As we head up to the release of Meridian Divide, is there a part or something in the book that you’re most excited for people to read?
Yeah. In this one, it takes place in the aftermath of the fall of Meridian, so I had a lot of fun really exploring what that would look like. One of the fun things about writing these books has been, what does the Halo universe look like from a civilian perspective? At one point, the characters have to go to this city that’s been completely destroyed. Writing about that and what that would look like from a civilian point of view, as opposed to soldiers who are either been conditioned to deal with it or used to it, that was just fun for me as a writer. I also got to play around with Forerunner technology and make up a new, crazy piece of Forerunner tech, so I think I’m really excited for people to read about that as well.
Well, that’s one thing they’ve released. There’s already the first couple chapters, I think, of Meridian Divide out there.

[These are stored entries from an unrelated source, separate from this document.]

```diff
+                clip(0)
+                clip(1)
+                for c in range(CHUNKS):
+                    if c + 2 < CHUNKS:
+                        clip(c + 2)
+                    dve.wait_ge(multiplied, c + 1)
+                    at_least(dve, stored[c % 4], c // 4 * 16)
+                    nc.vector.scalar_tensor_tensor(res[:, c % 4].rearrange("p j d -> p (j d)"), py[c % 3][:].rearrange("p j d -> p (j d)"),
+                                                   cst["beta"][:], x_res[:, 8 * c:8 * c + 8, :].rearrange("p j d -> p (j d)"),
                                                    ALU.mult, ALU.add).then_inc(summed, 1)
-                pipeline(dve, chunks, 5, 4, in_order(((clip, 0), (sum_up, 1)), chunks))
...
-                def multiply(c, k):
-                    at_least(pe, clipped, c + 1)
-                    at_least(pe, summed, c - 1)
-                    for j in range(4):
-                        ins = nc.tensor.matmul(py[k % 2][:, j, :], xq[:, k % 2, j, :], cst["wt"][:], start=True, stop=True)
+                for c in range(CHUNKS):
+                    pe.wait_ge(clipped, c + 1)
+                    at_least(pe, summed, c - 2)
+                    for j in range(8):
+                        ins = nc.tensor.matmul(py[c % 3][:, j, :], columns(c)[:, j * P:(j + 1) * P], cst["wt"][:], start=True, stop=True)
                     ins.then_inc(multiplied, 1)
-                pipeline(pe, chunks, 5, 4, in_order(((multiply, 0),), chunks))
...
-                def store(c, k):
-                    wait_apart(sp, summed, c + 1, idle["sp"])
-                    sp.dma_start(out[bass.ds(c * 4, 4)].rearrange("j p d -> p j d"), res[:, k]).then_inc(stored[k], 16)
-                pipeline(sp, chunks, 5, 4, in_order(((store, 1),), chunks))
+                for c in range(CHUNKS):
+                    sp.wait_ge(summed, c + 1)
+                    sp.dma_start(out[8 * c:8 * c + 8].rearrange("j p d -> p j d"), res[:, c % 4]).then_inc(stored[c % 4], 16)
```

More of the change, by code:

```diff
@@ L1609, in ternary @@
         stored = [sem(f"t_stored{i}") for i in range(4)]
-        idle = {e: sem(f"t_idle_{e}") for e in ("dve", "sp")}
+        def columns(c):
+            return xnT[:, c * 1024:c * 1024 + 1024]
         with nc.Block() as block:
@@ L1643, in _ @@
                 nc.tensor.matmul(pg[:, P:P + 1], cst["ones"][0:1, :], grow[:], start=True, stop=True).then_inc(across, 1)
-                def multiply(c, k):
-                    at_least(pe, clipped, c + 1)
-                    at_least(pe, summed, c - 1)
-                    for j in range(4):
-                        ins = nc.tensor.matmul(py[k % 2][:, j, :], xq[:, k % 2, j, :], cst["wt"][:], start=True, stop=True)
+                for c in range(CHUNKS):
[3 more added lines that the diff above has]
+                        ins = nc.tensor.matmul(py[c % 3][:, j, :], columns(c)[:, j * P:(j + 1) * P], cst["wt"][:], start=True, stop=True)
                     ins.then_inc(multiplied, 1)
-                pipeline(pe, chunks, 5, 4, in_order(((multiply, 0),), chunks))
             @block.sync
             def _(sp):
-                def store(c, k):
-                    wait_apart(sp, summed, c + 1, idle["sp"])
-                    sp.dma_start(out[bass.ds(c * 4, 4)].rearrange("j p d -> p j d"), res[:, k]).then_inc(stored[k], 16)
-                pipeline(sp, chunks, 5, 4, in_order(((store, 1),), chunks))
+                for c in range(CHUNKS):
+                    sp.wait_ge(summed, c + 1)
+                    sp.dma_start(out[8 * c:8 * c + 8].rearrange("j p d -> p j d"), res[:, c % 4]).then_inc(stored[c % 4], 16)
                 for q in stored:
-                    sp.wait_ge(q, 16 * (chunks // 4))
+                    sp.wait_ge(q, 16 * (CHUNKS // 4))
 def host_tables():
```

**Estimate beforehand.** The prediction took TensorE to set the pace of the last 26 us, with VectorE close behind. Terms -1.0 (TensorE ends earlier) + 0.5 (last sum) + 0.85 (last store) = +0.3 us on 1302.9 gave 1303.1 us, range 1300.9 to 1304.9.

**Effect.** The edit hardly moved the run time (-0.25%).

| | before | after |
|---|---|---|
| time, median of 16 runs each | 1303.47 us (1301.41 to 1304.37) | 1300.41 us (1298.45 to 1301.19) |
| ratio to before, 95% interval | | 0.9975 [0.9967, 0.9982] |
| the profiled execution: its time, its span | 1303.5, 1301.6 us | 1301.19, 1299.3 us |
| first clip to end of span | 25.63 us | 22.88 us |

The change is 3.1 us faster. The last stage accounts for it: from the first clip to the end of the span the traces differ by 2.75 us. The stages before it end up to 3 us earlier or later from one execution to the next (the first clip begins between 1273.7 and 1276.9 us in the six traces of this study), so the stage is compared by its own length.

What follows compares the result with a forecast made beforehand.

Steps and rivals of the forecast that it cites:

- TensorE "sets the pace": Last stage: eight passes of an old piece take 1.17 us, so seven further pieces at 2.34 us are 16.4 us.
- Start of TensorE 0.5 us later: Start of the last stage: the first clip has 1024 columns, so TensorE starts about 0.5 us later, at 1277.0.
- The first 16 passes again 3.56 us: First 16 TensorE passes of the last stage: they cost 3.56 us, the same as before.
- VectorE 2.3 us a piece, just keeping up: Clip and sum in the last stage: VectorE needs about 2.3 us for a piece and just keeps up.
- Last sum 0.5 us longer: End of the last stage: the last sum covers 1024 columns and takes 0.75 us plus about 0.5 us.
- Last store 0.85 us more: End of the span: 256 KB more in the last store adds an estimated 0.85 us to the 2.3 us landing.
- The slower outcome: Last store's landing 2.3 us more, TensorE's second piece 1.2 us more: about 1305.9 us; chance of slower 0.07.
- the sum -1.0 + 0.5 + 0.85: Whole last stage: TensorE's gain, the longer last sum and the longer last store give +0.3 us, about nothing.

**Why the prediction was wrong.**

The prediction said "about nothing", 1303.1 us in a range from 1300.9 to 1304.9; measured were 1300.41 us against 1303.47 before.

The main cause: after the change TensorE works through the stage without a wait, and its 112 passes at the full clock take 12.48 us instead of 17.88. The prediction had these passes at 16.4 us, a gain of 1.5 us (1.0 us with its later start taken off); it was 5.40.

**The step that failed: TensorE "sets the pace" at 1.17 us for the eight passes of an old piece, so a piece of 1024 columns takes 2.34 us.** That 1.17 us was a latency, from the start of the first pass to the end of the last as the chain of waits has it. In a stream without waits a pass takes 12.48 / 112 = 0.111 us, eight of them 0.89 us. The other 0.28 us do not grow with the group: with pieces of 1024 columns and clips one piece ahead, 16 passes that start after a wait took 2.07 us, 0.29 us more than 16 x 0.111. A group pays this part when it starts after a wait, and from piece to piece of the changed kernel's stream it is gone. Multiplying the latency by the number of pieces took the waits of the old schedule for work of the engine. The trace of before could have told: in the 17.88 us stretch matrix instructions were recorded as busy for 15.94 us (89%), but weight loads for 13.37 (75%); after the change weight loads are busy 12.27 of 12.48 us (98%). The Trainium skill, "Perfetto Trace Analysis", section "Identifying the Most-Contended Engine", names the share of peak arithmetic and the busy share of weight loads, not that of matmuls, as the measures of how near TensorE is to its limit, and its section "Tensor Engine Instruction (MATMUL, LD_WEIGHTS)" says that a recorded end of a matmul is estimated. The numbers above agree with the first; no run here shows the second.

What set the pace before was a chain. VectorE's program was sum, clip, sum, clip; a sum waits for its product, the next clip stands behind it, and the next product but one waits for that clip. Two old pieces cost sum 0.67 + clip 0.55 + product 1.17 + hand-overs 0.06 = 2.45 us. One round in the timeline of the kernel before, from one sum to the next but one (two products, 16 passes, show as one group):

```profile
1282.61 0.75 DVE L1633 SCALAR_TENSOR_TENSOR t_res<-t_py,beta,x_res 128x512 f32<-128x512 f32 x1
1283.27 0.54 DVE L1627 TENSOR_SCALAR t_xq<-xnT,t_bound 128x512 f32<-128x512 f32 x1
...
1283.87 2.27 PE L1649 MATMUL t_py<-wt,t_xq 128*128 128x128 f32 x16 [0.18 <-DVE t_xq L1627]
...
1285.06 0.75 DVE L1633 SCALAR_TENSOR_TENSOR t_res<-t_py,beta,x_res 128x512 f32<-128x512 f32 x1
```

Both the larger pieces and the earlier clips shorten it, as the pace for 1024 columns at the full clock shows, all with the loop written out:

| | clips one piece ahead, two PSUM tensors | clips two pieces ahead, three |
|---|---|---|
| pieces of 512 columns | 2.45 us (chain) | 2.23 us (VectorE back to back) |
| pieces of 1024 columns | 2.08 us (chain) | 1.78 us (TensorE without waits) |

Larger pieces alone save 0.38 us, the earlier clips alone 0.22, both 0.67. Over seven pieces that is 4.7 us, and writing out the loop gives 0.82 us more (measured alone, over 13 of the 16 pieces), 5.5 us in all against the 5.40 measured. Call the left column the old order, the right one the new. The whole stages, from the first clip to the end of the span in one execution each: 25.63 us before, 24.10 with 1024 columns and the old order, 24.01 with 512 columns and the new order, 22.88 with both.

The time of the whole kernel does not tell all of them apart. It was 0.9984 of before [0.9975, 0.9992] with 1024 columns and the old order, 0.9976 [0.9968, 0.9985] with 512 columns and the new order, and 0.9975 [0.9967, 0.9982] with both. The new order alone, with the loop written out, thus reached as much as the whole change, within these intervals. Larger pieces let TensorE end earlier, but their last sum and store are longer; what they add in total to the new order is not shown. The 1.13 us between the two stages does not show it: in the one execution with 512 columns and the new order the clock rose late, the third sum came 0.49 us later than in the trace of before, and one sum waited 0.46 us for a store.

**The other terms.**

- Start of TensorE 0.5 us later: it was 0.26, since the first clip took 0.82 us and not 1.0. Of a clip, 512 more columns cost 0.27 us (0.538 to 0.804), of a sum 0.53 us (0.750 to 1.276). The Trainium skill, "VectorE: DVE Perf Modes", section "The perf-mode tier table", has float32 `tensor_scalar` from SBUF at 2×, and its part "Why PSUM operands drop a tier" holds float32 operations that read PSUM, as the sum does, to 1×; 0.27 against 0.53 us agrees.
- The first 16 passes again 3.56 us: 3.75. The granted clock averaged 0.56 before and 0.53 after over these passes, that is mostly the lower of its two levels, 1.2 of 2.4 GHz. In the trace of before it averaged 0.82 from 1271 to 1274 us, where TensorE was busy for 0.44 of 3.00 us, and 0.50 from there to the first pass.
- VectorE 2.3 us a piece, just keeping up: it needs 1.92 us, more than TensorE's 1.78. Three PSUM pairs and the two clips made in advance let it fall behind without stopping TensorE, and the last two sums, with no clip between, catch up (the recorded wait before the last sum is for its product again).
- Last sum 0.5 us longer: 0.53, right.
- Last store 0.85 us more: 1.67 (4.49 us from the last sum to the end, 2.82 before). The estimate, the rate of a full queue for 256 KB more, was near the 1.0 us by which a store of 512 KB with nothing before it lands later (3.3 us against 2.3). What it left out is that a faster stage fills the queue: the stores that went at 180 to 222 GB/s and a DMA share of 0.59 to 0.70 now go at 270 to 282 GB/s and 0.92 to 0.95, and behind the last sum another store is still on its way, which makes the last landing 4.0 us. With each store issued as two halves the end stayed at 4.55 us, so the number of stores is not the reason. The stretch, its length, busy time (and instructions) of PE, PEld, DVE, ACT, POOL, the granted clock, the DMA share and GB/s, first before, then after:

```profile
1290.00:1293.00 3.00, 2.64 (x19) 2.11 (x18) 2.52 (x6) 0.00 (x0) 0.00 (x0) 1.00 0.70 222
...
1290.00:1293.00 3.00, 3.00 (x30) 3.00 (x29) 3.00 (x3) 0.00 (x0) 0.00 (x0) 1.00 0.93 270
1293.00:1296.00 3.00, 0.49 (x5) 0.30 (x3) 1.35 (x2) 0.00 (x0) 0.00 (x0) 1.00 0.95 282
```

We’ll put a link in the show notes so people can read. But as you said, the first book is these kids, punk rocker, nerdy people who kind of get thrown into this war. In this book they kind of are becoming soldiers, which is something that I don’t think, as with civilian perspectives aside from the Spartans themselves, who are definitely an atypical case, you don’t have much in the way of what it’s like to grow up and start training for this kind of war.
So what’s it been like getting back into Halo after all these years?
It’s actually been really interesting. I know when I first got back into it, it was just really cool. The first time I heard the music, the chanting, it’s just so iconic, and I was just like, “Oh my god, I remember this,” and so it was just kind of a nostalgia trip for me. I went to the Outpost Discovery in Houston, and that was really, really cool because they have a, I can only describe it as a Halo museum set up, where they have models of an Elite soldier and a Master Chief and weapons and stuff, and they’re in glass cases. That was just really, really cool to be able to just wander around and to just to kind of be like, “Man, if you had told me when I was in college that I would be in this position to be at something like this, that something like this would even exist, I wouldn’t have even believed you.”
And then to be like, “Oh, hey, not only are you going to be at this conference, or this convention, that’s dedicated to Halo, you’re going to sign autographs for people of Halo merchandise and Halo games that you used to play.” That’s very surreal to me, so yeah, it’s been really fun, and it’s just been really fun kind of reconnecting with the fandom, which I wasn’t super connected with the first time around. It was just sort of like a local, just me and my friends, so it was really cool seeing how much this affected people.
It’s really cool to me because I feel like I contributed such a very small piece of Halo lore. You know, I wrote a couple books. They weren’t even that long, but just the way people are just like, “Oh, hey, wow. You’re a part of this thing that I love. Could you sign this helmet for me?” It’s just like, “Uh, sure, but I mean, I feel like I’m as much just like a fan as you are.” I feel like we’re on an equal footing. So, yeah, because that’s just been really surreal and really fun, and it’s just really cool to be reminded of how important these games can be to people.
Meridian Divide releases October 1, 2019.